= Vladimir Grahovac =

Serbian politician

Vladimir Grahovac (Владимир Граховац born 1975) is a politician in Serbia. He has served in the National Assembly of Serbia since 2020 as a member of the Serbian Progressive Party.

==Early life and private career==
Grahovac was born in Subotica, Vojvodina, in what was then the Socialist Republic of Serbia in the Socialist Federal Republic of Yugoslavia. He is an economic technician and is the secretary of MZ Centar III in the community.

==Politician==
===Municipal politics===
Grahovac has been a candidate for the Subotica municipal assembly on three occasions. He was originally a member of the Democratic Party of Serbia and, while still a student, appeared in the third position on the party's electoral list in the 2004 Serbian local elections.

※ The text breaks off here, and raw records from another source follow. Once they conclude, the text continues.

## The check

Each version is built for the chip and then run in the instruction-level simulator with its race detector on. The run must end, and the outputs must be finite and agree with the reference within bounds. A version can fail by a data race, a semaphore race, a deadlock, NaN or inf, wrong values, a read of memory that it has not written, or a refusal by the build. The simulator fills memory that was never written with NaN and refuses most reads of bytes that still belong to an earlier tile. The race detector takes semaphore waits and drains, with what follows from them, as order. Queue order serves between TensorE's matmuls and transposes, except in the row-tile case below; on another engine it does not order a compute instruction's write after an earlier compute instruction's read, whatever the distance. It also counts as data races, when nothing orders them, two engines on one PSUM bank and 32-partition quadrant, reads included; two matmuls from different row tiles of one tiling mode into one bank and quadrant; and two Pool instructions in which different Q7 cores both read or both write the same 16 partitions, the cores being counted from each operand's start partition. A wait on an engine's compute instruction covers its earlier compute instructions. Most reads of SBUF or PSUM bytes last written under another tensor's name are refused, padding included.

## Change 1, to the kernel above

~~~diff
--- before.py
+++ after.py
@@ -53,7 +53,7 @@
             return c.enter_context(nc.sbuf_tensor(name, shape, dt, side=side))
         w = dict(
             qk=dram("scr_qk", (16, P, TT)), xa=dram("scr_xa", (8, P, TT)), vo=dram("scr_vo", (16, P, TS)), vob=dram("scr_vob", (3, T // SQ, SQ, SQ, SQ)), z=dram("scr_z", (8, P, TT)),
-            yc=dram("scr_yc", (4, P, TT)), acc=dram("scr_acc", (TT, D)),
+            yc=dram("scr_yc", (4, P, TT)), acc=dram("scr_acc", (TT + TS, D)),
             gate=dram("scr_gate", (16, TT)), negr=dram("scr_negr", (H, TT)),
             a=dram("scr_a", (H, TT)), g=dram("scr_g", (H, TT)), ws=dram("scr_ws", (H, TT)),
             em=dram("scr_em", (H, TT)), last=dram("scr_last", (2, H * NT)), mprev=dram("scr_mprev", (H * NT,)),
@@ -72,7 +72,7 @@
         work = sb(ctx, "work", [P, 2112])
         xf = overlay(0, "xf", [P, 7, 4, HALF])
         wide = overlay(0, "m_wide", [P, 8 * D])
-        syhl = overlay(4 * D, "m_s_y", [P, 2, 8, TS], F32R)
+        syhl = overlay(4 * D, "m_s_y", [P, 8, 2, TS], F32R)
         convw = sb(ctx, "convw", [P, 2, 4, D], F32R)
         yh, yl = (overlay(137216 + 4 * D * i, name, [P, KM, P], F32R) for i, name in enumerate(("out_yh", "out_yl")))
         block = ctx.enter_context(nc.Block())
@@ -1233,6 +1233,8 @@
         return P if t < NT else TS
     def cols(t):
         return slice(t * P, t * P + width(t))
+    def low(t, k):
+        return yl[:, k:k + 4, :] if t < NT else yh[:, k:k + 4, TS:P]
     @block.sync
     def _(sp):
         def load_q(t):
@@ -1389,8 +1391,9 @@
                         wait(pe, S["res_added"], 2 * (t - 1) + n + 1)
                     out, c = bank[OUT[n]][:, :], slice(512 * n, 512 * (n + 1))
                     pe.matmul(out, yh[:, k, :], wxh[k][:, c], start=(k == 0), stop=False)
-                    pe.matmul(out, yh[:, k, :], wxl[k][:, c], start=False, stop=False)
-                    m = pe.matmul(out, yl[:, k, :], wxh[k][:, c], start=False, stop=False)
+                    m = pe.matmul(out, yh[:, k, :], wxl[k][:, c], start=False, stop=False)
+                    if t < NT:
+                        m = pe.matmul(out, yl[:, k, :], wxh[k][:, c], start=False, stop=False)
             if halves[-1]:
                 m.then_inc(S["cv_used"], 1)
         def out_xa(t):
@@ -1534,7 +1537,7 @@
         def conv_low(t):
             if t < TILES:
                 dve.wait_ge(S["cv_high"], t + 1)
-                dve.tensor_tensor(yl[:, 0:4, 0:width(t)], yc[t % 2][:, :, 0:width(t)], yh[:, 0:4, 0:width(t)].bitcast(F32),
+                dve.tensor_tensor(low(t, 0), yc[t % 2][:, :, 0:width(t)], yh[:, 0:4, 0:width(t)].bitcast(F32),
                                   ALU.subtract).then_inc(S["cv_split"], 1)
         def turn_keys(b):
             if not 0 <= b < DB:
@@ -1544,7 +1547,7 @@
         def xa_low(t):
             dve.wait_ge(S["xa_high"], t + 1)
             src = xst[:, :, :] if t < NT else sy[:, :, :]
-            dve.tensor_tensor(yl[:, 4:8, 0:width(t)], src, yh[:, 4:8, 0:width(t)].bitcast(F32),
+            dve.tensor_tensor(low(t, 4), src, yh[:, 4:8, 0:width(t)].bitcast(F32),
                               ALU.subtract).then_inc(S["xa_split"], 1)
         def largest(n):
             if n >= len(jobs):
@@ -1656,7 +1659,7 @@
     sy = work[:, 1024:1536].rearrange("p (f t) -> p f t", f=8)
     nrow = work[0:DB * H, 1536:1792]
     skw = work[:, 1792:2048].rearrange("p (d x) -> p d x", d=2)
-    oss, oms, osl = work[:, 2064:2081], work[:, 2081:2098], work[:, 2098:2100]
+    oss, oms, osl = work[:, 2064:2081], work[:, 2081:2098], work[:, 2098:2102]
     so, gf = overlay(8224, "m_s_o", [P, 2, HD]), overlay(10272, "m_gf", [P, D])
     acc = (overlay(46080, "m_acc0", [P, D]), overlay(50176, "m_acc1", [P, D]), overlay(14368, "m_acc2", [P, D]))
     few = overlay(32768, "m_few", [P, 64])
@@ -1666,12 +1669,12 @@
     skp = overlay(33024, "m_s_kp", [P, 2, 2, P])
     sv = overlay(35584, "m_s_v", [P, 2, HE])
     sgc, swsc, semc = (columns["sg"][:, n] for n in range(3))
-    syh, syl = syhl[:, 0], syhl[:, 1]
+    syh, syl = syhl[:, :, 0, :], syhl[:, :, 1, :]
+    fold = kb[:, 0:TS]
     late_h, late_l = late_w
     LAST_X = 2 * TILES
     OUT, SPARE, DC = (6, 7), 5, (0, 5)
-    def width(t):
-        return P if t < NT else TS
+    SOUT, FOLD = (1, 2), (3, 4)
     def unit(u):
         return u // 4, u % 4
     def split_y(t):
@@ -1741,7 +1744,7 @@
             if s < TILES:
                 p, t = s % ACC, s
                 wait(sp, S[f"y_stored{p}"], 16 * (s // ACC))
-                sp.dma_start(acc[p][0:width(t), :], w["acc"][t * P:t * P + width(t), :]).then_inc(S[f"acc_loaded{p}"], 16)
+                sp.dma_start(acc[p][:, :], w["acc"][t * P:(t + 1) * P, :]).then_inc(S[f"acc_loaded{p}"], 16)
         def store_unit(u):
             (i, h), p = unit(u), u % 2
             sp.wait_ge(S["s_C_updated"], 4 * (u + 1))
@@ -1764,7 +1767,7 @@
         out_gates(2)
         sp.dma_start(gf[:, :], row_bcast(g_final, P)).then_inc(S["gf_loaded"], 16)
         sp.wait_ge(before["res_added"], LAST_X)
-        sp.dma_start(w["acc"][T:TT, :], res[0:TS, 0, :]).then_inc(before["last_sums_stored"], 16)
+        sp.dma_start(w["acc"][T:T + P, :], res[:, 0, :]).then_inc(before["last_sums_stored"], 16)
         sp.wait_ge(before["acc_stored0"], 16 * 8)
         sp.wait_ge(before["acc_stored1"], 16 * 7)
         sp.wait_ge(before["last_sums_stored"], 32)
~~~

The list narrowly fell below the electoral threshold to win representation in the assembly.

The Democratic Party of Serbia contested the 2012 Serbian local elections in Subotica in an alliance with the far-right Serbian Radical Party and the Serbian Democratic Party. Grahovac received the forty-sixth position on the coalition's list. The list won six mandates, and he was not returned.

He later left the Democratic Party of Serbia to join the Progressive Party, receiving the fortieth position on the party's list in the 2016 local elections. The list won thirty-one seats, and he was again not elected.

===Parliamentarian===
Grahovac was given the 188th position on the Progressive Party's Aleksandar Vučić — For Our Children list for the 2020 Serbian parliamentary election and was elected when the list won a landslide majority with exactly 188 out of 250 mandates. He is a member of the committee on labour, social issues, social inclusion, and poverty reduction; a deputy member of the environmental protection committee and the committee on human and minority rights and gender equality; and a member of the parliamentary friendship groups with China, Hungary, Mexico, Moldova, Morocco, the Philippines, Portugal, Slovenia, and Turkey.